-- What is being asked --
How many of the lines below hold the word "subtract"? Answer only with the number.

** Dataset entries follows **

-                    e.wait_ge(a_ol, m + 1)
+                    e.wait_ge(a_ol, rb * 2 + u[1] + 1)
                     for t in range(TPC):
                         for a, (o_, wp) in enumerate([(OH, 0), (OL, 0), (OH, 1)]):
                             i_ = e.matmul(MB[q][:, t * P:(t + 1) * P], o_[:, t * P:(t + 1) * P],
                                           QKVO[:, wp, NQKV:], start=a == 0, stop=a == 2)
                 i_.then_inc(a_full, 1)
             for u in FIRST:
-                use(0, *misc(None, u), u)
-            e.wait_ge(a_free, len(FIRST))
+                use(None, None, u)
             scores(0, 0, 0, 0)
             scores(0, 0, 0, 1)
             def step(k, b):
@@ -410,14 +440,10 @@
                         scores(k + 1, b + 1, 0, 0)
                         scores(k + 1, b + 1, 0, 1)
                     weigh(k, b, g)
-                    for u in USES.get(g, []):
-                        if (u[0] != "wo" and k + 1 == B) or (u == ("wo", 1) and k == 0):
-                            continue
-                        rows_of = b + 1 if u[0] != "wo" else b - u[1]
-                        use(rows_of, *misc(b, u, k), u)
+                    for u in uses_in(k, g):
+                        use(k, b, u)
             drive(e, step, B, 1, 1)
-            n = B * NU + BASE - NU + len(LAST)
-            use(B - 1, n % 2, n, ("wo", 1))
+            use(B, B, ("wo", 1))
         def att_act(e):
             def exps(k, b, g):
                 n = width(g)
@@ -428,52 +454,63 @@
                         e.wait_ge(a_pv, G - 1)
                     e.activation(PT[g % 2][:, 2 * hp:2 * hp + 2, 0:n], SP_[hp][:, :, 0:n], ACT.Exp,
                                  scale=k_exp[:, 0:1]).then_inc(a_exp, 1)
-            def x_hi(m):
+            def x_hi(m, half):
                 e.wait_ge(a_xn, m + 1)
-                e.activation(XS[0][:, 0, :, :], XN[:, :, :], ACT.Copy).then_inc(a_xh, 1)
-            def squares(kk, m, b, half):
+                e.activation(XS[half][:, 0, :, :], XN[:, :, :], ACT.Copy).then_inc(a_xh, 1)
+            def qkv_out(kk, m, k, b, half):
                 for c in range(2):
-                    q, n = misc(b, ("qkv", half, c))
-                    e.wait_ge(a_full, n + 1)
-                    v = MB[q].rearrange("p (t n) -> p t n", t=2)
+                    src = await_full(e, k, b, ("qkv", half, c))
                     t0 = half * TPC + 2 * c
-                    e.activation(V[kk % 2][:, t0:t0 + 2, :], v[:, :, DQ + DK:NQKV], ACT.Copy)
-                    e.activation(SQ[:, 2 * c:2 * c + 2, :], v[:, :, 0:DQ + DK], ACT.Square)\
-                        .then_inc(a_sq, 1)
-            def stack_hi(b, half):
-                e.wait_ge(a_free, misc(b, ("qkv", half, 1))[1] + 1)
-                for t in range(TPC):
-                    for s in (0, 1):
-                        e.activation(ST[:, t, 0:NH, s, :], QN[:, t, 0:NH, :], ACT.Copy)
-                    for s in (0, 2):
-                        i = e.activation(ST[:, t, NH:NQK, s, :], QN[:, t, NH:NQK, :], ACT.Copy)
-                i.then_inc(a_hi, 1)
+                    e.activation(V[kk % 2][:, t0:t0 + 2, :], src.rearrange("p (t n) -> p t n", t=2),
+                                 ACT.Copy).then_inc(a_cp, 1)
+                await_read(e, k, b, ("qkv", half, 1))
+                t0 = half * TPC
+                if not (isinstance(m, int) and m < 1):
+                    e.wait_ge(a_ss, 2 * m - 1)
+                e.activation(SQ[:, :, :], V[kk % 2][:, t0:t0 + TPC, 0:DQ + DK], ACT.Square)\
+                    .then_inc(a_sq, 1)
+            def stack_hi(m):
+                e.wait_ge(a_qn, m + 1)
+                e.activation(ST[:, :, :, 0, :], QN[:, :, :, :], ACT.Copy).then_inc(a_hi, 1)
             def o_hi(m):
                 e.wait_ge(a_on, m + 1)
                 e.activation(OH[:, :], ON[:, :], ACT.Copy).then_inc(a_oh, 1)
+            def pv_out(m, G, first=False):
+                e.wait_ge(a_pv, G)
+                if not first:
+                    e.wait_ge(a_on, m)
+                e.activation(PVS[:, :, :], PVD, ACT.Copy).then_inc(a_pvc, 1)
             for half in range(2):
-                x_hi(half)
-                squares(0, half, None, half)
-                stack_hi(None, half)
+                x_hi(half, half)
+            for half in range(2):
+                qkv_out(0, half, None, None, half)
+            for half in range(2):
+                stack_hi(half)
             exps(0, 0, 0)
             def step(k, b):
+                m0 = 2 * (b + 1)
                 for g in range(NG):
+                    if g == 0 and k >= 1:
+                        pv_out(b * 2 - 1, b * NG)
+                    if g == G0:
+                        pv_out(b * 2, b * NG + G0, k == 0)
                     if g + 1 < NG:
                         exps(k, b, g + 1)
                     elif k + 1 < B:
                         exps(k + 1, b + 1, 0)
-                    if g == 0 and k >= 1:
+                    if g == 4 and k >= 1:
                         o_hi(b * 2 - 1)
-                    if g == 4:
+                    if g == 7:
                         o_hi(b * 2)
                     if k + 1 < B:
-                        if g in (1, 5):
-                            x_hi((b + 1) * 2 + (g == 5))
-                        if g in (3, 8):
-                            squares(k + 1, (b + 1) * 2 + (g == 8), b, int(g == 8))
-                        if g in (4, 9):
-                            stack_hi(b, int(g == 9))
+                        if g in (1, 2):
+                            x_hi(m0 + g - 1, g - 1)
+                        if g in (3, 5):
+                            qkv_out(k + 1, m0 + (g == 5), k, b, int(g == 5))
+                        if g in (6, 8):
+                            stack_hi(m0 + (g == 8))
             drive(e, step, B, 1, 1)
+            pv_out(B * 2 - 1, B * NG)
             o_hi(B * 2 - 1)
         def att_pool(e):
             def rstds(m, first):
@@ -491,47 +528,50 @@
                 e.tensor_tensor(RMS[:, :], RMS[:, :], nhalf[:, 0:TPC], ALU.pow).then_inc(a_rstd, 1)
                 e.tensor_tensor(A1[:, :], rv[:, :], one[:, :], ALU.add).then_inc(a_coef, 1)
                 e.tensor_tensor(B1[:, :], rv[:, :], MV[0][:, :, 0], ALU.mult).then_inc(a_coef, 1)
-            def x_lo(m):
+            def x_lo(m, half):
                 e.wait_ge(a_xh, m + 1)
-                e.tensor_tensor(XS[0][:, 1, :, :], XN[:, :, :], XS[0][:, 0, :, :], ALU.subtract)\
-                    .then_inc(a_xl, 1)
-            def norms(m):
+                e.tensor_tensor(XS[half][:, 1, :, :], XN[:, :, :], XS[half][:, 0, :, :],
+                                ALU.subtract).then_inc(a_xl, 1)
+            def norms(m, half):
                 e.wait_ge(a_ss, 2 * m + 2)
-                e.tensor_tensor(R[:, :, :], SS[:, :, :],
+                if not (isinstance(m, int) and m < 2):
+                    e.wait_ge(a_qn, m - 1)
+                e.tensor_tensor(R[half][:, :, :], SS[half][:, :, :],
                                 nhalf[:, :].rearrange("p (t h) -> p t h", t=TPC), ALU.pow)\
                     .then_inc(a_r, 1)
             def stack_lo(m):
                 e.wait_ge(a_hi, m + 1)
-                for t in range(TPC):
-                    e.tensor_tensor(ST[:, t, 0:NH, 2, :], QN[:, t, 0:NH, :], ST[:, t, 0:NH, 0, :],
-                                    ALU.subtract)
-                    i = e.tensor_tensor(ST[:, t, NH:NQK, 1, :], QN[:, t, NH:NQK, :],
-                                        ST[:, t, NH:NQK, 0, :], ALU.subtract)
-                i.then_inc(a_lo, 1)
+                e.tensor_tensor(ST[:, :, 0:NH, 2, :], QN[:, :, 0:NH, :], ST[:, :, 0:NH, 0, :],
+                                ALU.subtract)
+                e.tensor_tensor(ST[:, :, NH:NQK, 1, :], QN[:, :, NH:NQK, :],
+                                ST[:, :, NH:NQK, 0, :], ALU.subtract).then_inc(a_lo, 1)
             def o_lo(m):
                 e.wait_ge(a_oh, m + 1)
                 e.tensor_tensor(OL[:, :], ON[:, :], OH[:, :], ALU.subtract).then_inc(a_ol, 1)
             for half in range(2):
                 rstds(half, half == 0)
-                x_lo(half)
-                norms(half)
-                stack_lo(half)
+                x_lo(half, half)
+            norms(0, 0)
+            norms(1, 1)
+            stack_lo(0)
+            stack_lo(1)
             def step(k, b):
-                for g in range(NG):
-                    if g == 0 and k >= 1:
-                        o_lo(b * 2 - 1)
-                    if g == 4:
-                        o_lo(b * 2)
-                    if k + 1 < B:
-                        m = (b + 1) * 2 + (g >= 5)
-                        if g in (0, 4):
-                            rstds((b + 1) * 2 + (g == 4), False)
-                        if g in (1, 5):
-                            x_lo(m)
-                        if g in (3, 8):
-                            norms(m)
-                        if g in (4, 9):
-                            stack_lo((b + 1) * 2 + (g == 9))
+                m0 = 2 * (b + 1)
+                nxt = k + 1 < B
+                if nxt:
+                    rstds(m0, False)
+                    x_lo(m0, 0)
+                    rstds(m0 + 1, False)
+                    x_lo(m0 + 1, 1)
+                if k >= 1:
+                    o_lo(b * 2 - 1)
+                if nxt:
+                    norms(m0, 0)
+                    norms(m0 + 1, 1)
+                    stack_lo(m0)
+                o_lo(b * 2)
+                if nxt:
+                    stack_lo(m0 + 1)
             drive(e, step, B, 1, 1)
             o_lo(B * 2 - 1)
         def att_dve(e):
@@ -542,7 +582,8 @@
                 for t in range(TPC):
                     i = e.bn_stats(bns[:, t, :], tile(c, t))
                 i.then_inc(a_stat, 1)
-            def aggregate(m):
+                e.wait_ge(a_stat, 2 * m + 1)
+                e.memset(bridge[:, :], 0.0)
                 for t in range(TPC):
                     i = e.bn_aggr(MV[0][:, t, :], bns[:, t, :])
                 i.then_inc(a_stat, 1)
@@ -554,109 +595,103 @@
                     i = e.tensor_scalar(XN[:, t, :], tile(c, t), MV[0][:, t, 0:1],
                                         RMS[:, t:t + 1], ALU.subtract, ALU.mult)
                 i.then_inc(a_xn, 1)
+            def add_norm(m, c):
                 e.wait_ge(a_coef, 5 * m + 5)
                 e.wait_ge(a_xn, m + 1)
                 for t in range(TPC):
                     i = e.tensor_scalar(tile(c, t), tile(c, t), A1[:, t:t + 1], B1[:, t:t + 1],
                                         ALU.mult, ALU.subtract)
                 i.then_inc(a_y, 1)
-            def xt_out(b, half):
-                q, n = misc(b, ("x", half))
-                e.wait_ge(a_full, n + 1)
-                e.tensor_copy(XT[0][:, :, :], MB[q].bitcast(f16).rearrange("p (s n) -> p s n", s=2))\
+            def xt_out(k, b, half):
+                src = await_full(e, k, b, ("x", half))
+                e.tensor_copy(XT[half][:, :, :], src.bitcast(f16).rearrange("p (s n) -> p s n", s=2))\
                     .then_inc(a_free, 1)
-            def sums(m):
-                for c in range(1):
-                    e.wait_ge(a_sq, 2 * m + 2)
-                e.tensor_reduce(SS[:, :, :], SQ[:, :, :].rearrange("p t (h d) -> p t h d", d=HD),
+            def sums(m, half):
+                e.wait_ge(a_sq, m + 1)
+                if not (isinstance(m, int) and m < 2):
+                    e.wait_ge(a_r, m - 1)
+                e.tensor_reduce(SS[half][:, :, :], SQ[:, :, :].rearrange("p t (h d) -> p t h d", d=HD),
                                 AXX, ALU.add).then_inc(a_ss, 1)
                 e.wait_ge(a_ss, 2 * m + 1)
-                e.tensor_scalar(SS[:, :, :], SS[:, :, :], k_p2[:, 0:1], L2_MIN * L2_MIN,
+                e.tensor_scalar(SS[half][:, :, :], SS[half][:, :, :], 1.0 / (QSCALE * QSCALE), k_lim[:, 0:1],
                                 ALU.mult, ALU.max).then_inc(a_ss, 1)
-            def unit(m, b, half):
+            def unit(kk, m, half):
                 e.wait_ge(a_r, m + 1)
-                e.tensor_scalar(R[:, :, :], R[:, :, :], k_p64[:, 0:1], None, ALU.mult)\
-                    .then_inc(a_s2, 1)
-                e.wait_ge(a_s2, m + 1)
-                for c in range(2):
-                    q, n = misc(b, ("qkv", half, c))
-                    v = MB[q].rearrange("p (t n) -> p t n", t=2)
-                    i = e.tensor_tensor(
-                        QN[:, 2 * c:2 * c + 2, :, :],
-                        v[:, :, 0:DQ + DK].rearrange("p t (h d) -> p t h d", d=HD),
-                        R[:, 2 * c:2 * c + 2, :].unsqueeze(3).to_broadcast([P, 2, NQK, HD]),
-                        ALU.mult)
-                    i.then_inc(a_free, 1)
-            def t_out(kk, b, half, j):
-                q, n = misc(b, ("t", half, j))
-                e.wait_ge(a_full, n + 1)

** End of Dataset entries **

-- Your solution --
9